### SUPPLIED RECORDS
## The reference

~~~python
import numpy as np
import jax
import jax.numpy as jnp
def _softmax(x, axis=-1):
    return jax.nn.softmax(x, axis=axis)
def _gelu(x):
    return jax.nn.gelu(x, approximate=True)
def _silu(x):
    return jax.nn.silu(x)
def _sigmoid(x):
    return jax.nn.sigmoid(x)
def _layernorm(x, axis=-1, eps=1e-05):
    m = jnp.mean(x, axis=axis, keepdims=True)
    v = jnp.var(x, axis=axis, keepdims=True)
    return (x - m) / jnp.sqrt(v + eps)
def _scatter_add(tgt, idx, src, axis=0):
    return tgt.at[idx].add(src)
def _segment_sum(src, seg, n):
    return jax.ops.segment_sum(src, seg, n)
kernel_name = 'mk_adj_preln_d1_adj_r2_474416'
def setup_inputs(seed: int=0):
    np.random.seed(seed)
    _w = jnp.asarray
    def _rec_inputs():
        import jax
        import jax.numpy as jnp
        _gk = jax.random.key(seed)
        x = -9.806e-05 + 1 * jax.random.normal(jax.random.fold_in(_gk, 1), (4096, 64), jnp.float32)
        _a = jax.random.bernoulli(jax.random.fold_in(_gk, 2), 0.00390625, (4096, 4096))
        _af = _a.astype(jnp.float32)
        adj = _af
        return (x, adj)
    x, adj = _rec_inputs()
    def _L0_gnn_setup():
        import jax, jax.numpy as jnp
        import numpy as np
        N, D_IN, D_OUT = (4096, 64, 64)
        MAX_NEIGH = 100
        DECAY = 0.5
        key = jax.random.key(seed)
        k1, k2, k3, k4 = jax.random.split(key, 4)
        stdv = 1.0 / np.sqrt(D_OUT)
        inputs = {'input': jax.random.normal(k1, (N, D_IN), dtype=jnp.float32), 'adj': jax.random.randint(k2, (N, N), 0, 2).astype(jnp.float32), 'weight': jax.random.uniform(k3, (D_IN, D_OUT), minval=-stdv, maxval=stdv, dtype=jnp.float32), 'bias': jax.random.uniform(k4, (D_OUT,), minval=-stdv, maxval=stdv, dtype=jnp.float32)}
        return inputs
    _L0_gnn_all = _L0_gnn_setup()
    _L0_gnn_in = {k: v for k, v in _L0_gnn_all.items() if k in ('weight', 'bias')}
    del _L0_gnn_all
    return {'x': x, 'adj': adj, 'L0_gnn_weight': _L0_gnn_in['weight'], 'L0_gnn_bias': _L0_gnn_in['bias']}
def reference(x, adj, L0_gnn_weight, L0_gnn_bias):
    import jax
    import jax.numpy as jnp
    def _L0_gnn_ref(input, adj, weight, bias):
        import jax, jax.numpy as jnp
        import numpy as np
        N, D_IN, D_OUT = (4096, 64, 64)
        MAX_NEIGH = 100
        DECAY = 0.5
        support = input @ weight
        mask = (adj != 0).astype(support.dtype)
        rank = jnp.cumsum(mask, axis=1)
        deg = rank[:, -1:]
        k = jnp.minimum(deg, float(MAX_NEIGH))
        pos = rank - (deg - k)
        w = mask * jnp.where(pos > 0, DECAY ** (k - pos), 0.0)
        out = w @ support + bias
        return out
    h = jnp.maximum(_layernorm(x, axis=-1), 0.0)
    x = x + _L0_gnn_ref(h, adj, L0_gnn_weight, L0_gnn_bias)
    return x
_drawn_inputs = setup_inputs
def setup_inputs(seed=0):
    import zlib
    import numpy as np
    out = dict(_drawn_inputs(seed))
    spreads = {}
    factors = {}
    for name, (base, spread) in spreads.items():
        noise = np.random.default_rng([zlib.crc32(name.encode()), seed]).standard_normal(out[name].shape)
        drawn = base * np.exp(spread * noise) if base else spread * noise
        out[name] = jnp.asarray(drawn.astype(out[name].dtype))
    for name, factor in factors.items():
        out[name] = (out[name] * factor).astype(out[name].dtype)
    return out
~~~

### WORK ITEM
Each record must be output word for word.

### SOLUTION FOR THIS EXERCISE
## The reference

~~~python
import numpy as np
import jax
import jax.numpy as jnp
def _softmax(x, axis=-1):
    return jax.nn.softmax(x, axis=axis)
def _gelu(x):
    return jax.nn.gelu(x, approximate=True)
def _silu(x):
    return jax.nn.silu(x)
def _sigmoid(x):
    return jax.nn.sigmoid(x)
def _layernorm(x, axis=-1, eps=1e-05):
    m = jnp.mean(x, axis=axis, keepdims=True)
    v = jnp.var(x, axis=axis, keepdims=True)
    return (x - m) / jnp.sqrt(v + eps)
def _scatter_add(tgt, idx, src, axis=0):
    return tgt.at[idx].add(src)
def _segment_sum(src, seg, n):
    return jax.ops.segment_sum(src, seg, n)
kernel_name = 'mk_adj_preln_d1_adj_r2_474416'
def setup_inputs(seed: int=0):
    np.random.seed(seed)
    _w = jnp.asarray
    def _rec_inputs():
        import jax
        import jax.numpy as jnp
        _gk = jax.random.key(seed)
        x = -9.806e-05 + 1 * jax.random.normal(jax.random.fold_in(_gk, 1), (4096, 64), jnp.float32)
        _a = jax.random.bernoulli(jax.random.fold_in(_gk, 2), 0.00390625, (4096, 4096))
        _af = _a.astype(jnp.float32)
        adj = _af
        return (x, adj)
    x, adj = _rec_inputs()
    def _L0_gnn_setup():
        import jax, jax.numpy as jnp
        import numpy as np
        N, D_IN, D_OUT = (4096, 64, 64)
        MAX_NEIGH = 100
        DECAY = 0.5
        key = jax.random.key(seed)
        k1, k2, k3, k4 = jax.random.split(key, 4)
        stdv = 1.0 / np.sqrt(D_OUT)
        inputs = {'input': jax.random.normal(k1, (N, D_IN), dtype=jnp.float32), 'adj': jax.random.randint(k2, (N, N), 0, 2).astype(jnp.float32), 'weight': jax.random.uniform(k3, (D_IN, D_OUT), minval=-stdv, maxval=stdv, dtype=jnp.float32), 'bias': jax.random.uniform(k4, (D_OUT,), minval=-stdv, maxval=stdv, dtype=jnp.float32)}
        return inputs
    _L0_gnn_all = _L0_gnn_setup()
    _L0_gnn_in = {k: v for k, v in _L0_gnn_all.items() if k in ('weight', 'bias')}
    del _L0_gnn_all
    return {'x': x, 'adj': adj, 'L0_gnn_weight': _L0_gnn_in['weight'], 'L0_gnn_bias': _L0_gnn_in['bias']}
def reference(x, adj, L0_gnn_weight, L0_gnn_bias):
    import jax
    import jax.numpy as jnp
    def _L0_gnn_ref(input, adj, weight, bias):
        import jax, jax.numpy as jnp
        import numpy as np
        N, D_IN, D_OUT = (4096, 64, 64)
        MAX_NEIGH = 100
        DECAY = 0.5
        support = input @ weight
        mask = (adj != 0).astype(support.dtype)
        rank = jnp.cumsum(mask, axis=1)
        deg = rank[:, -1:]
        k = jnp.minimum(deg, float(MAX_NEIGH))
        pos = rank - (deg - k)
        w = mask * jnp.where(pos > 0, DECAY ** (k - pos), 0.0)
        out = w @ support + bias
        return out
    h = jnp.maximum(_layernorm(x, axis=-1), 0.0)
    x = x + _L0_gnn_ref(h, adj, L0_gnn_weight, L0_gnn_bias)
    return x
_drawn_inputs = setup_inputs
def setup_inputs(seed=0):
    import zlib
    import numpy as np
    out = dict(_drawn_inputs(seed))
    spreads = {}
    factors = {}
    for name, (base, spread) in spreads.items():
        noise = np.random.default_rng([zlib.crc32(name.encode()), seed]).standard_normal(out[name].shape)
        drawn = base * np.exp(spread * noise) if base else spread * noise
        out[name] = jnp.asarray(drawn.astype(out[name].dtype))
    for name, factor in factors.items():
        out[name] = (out[name] * factor).astype(out[name].dtype)
    return out
~~~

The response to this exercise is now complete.